One question I have to ask is: how does this compute? In Agda, and I suspect
Coq, axioms simply do not compute (and this is the reason I'd be willing to
believe Church-Turing is consistent with an extensional theory). However,
serialize *will* compute, and I expect it to compute like this:
forall e:Nat. serialize {e} => e
And I can believe that even this is consistent with intensional type theory.
In an intensional theory, I can imagine (Nat -> Nat) being interpreted not as
a type of functions, but as a type of algorithms. There may be many algorithms
that compute the same function, and Nat -> Nat contains them all.
serialize/Church-Turing returns the source code of each one.
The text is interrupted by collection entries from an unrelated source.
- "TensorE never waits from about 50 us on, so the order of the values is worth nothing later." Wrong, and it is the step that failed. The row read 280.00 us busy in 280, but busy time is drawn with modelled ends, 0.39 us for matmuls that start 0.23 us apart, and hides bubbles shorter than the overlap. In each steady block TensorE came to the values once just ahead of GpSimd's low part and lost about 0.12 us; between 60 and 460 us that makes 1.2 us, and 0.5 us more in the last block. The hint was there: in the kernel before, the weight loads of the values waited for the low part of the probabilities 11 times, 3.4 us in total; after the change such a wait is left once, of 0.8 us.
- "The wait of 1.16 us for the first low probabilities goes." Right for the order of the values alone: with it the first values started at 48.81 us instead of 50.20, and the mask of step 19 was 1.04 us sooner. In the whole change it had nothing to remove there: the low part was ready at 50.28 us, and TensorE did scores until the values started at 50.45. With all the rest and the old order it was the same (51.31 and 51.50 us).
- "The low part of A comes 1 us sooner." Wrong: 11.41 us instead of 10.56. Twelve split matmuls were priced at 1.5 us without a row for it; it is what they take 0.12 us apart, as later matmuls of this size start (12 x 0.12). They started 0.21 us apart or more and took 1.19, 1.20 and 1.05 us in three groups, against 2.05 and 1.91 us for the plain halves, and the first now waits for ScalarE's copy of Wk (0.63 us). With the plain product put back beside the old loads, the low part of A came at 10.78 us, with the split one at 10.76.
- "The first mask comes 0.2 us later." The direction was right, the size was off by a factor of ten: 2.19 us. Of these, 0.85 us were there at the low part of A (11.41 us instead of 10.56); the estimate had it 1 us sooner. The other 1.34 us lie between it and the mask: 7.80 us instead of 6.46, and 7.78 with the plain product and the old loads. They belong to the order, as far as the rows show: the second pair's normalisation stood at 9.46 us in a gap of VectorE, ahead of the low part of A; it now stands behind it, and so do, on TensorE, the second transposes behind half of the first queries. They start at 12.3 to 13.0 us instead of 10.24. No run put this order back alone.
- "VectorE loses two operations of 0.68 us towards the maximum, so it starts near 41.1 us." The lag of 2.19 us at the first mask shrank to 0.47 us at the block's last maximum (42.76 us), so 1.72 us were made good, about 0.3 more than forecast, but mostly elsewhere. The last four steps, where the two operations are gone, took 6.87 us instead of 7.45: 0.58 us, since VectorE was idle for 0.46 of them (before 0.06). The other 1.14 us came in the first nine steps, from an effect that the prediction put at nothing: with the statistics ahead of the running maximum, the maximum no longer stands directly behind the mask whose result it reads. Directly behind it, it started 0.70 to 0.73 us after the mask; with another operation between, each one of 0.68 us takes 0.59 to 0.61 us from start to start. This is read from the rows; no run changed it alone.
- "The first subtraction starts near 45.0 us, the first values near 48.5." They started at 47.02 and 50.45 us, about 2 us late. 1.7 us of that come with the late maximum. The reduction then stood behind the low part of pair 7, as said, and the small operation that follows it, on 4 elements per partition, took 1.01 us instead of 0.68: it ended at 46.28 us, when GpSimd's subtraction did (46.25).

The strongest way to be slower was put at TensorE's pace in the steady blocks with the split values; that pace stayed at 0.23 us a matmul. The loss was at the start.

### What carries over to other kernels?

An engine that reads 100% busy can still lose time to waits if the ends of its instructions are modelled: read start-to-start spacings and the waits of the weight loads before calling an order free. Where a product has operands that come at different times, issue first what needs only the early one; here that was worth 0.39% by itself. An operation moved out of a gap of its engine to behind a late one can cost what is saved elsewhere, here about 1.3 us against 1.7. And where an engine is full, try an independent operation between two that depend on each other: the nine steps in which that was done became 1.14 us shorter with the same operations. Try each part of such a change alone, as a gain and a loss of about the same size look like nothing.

When we assert extensionality, though, Nat -> Nat can no longer be inhabited
by mere algorithms, though. In an extensional theory, Nat -> Nat is a quotient
of the set of algorithms. And then we have only a few options:
1) serialize/Church-Turing violates the quotient
2) serialize/Church-Turing computes extensional equality of algorithms, and
chooses a single 'source code' representation for each equivalence class
3) It is impossible for two different pieces of source code to compute the
same function (so serialize {e} => e is valid because there is no e' /= e
such that forall x. {e} x = {e'} x)
*) ...
2 is, I think, impossible, and 3 is simply false, so the choice is 1, meaning
that ITT + a Church-Turing that actually computes cannot be consistently
extended with extensionality. And it is this that I care about, and what I was
referring to in the mail you replied to:
- Intensional type theory can be consistently extended to extensional type
theory.
- serialize is anti-extensional (similar to the way impredicative Set
and injective type constructors are anti-classical).
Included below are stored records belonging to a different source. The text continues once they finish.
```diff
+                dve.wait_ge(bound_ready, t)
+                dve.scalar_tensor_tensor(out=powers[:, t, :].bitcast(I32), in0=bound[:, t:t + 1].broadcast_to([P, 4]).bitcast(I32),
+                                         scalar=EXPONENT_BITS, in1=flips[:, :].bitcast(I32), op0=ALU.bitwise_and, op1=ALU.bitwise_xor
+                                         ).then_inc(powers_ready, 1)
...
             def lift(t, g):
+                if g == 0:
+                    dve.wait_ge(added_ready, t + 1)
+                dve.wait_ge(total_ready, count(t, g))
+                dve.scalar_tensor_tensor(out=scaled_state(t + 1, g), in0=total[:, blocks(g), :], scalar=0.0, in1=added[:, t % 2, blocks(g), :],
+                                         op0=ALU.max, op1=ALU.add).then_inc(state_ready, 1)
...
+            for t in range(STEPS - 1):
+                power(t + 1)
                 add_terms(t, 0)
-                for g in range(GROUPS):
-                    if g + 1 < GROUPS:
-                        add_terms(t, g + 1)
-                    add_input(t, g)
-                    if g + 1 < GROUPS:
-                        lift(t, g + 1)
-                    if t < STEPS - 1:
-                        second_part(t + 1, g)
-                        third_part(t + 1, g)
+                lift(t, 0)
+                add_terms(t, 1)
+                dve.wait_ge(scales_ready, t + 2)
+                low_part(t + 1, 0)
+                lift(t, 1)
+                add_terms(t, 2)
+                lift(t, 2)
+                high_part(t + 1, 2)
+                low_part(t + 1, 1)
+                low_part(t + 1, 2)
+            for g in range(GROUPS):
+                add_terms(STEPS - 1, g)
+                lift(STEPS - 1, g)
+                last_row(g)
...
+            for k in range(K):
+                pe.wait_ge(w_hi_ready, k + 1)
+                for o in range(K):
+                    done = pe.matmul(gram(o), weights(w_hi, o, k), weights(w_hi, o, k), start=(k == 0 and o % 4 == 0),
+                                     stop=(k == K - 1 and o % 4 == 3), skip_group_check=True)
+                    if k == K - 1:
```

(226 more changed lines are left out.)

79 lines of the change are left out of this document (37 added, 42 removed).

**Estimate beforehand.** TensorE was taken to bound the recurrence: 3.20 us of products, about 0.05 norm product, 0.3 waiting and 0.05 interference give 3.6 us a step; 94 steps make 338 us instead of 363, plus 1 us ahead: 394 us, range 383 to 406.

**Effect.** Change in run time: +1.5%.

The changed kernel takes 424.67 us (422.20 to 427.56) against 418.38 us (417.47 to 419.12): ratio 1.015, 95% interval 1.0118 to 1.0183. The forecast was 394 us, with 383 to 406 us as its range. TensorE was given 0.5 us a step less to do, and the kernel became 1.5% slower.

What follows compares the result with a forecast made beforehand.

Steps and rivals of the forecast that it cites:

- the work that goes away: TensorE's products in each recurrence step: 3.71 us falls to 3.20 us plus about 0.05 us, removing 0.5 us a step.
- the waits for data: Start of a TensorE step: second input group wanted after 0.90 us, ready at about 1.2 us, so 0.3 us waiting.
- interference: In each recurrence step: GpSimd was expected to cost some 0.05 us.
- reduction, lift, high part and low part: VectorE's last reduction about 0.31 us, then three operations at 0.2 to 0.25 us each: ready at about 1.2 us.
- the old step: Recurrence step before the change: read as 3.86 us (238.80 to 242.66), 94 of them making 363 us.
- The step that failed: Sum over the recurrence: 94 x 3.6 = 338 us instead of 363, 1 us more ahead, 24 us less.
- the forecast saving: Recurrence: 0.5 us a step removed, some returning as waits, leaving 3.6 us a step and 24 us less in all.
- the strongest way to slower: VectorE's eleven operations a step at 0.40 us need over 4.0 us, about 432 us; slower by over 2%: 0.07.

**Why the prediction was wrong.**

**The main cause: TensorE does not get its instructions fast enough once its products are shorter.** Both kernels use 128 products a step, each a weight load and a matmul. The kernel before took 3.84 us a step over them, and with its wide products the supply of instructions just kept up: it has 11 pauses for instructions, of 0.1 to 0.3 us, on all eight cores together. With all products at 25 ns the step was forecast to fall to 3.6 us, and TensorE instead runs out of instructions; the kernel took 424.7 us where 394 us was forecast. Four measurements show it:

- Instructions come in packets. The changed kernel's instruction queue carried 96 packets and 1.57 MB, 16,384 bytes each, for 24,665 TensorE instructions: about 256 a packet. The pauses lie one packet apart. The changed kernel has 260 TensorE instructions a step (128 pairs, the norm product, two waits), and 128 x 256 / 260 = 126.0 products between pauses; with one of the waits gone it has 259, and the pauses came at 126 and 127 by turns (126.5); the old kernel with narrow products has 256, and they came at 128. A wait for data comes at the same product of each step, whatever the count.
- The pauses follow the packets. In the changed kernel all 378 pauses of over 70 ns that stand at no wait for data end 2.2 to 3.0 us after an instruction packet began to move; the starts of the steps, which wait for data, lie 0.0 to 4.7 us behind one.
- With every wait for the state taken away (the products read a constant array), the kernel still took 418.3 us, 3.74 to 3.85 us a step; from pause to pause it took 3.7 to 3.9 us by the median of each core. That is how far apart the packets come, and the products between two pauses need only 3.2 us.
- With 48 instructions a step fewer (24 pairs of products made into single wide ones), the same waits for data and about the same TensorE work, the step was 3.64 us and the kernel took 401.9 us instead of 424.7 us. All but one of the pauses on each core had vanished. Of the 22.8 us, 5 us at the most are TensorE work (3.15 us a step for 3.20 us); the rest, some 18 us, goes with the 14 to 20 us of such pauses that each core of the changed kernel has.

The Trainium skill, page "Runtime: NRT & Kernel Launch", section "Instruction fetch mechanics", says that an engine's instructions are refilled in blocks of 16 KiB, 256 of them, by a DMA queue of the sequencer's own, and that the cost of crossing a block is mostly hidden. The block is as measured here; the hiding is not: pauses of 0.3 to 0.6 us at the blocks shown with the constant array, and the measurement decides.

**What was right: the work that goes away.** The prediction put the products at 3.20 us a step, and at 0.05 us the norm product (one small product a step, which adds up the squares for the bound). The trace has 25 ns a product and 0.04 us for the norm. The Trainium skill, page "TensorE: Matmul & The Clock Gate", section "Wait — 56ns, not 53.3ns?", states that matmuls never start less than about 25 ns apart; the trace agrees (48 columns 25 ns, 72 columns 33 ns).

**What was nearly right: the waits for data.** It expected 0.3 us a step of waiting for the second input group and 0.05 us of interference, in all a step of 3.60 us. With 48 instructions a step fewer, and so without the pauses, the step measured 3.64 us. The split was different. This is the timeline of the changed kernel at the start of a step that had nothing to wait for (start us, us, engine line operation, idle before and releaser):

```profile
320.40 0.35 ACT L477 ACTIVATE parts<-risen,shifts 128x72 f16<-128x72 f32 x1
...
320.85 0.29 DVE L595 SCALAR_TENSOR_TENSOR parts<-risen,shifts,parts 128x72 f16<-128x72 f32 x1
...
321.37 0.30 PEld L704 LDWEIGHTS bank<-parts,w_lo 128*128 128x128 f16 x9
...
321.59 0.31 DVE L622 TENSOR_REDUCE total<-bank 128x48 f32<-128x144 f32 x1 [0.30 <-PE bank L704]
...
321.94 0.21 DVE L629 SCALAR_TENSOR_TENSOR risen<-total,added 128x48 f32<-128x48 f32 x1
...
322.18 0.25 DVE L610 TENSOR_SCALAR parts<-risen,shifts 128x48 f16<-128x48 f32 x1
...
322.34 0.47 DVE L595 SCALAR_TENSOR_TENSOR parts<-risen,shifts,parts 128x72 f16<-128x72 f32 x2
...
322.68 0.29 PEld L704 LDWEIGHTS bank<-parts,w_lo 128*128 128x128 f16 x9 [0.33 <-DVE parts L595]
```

And it is this consistent extension that I care about. And, going back to my
library example, the reason to care about this is abstraction. I want clients
of my library to program to the abstraction of my code as functions, not as
algorithms/source code, because that allows me leeway to tweak the algorithms
as I see fit, so long as they compute the same function.
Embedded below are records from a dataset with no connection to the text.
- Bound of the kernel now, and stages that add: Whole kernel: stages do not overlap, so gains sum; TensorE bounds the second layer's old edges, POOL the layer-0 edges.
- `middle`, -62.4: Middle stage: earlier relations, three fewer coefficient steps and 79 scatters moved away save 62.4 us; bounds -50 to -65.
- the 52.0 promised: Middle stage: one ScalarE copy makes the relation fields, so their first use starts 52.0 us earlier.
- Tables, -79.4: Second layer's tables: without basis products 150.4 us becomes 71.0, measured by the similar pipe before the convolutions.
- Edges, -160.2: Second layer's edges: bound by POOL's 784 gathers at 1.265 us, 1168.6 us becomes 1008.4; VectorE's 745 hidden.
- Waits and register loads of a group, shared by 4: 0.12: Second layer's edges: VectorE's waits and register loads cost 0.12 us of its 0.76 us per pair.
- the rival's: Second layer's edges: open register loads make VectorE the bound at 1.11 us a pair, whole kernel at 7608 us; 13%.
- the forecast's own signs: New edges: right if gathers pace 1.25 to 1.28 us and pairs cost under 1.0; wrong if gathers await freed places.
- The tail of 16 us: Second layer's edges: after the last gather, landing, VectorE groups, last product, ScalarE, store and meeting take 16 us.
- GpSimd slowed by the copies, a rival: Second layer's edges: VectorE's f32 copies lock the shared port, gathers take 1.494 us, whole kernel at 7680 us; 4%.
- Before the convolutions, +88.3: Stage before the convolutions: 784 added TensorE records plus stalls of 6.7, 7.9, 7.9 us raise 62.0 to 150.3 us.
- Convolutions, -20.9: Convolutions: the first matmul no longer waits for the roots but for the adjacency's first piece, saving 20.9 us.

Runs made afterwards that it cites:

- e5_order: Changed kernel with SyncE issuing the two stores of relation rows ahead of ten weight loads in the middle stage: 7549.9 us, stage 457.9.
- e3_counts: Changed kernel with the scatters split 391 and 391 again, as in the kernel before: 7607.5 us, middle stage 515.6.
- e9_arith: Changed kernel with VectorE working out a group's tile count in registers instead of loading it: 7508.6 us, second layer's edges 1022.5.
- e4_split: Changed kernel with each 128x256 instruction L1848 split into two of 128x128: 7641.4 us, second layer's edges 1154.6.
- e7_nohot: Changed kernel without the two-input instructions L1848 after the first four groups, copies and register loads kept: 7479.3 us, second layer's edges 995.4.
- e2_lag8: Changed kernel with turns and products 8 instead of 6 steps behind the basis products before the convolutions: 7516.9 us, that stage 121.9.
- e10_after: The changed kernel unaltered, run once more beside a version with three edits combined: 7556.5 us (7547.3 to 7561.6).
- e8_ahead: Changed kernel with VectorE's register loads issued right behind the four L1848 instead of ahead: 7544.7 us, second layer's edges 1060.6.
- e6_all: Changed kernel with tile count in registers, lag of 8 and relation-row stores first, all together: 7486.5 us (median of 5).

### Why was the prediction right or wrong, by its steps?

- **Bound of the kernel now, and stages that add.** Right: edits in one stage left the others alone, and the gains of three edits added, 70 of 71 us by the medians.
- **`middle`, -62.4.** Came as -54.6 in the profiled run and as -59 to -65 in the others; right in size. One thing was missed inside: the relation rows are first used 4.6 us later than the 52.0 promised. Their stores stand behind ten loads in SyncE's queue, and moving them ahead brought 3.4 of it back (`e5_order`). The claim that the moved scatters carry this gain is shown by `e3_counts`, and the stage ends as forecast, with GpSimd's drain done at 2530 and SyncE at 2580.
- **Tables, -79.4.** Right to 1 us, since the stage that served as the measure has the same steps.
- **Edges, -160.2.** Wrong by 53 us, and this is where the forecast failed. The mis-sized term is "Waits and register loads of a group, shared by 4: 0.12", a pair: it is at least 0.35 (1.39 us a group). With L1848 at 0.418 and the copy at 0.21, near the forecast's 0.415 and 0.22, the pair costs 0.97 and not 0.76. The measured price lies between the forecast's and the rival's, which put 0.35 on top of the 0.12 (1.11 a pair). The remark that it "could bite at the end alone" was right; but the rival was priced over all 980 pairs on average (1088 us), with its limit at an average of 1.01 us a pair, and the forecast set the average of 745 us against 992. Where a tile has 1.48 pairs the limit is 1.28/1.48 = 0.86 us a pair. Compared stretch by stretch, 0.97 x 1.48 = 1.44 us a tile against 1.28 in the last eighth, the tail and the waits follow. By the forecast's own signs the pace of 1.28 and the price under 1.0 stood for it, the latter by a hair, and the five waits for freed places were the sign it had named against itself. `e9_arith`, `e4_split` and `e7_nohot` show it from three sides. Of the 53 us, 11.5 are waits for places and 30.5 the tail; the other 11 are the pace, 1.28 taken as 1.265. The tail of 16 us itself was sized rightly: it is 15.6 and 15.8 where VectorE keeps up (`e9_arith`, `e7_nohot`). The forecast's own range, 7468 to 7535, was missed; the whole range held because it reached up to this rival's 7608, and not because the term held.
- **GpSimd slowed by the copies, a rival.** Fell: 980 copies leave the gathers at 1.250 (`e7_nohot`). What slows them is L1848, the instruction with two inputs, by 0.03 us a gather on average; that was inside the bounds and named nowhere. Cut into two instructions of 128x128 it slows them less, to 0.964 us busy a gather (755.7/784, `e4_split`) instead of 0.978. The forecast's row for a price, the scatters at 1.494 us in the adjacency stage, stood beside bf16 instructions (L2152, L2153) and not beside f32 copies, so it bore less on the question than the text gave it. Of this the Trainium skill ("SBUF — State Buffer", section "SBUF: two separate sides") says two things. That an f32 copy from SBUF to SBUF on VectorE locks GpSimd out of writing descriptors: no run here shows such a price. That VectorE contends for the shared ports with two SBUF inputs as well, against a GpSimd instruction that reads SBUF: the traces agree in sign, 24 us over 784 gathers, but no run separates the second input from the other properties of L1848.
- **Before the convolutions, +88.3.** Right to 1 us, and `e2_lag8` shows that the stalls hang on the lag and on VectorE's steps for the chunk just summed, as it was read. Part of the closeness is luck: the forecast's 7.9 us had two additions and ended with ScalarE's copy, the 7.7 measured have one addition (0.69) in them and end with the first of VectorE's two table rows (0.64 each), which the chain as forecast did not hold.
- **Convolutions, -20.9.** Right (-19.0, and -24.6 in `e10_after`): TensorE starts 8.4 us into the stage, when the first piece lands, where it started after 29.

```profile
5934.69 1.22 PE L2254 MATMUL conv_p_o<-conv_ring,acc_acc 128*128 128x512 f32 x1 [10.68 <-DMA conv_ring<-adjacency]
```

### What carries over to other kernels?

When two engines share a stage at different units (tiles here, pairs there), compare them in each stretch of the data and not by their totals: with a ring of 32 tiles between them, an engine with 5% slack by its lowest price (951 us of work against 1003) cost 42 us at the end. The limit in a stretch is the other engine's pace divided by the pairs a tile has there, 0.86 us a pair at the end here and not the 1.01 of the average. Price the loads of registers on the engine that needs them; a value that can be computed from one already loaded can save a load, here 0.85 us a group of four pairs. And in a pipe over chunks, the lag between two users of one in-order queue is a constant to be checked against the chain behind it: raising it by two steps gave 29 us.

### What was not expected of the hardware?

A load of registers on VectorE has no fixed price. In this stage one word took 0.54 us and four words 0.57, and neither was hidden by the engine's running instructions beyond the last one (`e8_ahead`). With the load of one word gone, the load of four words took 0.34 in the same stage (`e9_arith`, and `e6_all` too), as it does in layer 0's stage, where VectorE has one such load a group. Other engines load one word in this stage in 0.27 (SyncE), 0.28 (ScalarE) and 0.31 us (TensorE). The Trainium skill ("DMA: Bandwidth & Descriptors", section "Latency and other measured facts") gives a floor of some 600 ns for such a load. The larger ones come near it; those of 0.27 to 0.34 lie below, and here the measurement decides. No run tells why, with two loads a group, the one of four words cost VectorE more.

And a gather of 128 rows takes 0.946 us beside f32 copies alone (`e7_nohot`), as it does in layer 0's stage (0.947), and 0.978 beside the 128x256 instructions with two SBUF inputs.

And, for that matter, the compiler can do this kind of mucking around with
algorithms. I think it's a big deal if, to enable optimization of a function,
we have to prove that all code in our program treats it extensionally (I don't
believe the compiler can do it, currently, barring serialize simply not being
used; and say goodbye to separate compilation).
> [1]Actaully the realizer for serialize is *weaker* that this axioms. The
> realizer for serialize would be (Nat -> Nat) -> IO Nat instead of (Nat ->
> Nat) -> Nat, so should have less impact that the Church-Turing axiom.
I have no problem with serialize :: (Nat -> Nat) -> IO Nat. The problem is
with (Nat -> Nat) -> Nat. The former can respect the quotient in question via
IO hand waving. Perhaps this distinction is frivolous, but it seems wrong to
make the language in general anti-extensional when it could instead be put
inside the sin bin. My quarrel is more with, "let's dump out the sin bin and
just be careful."
-- Dan
[*] I have seen a paper about a type theory with quotients that has a
function:
choose : T / R -> T
such that:
choose (squish x) => x
but it was meticulously designed to allow that in ways that I don't really
remember, so I'm going to pretend it doesn't exist at the moment.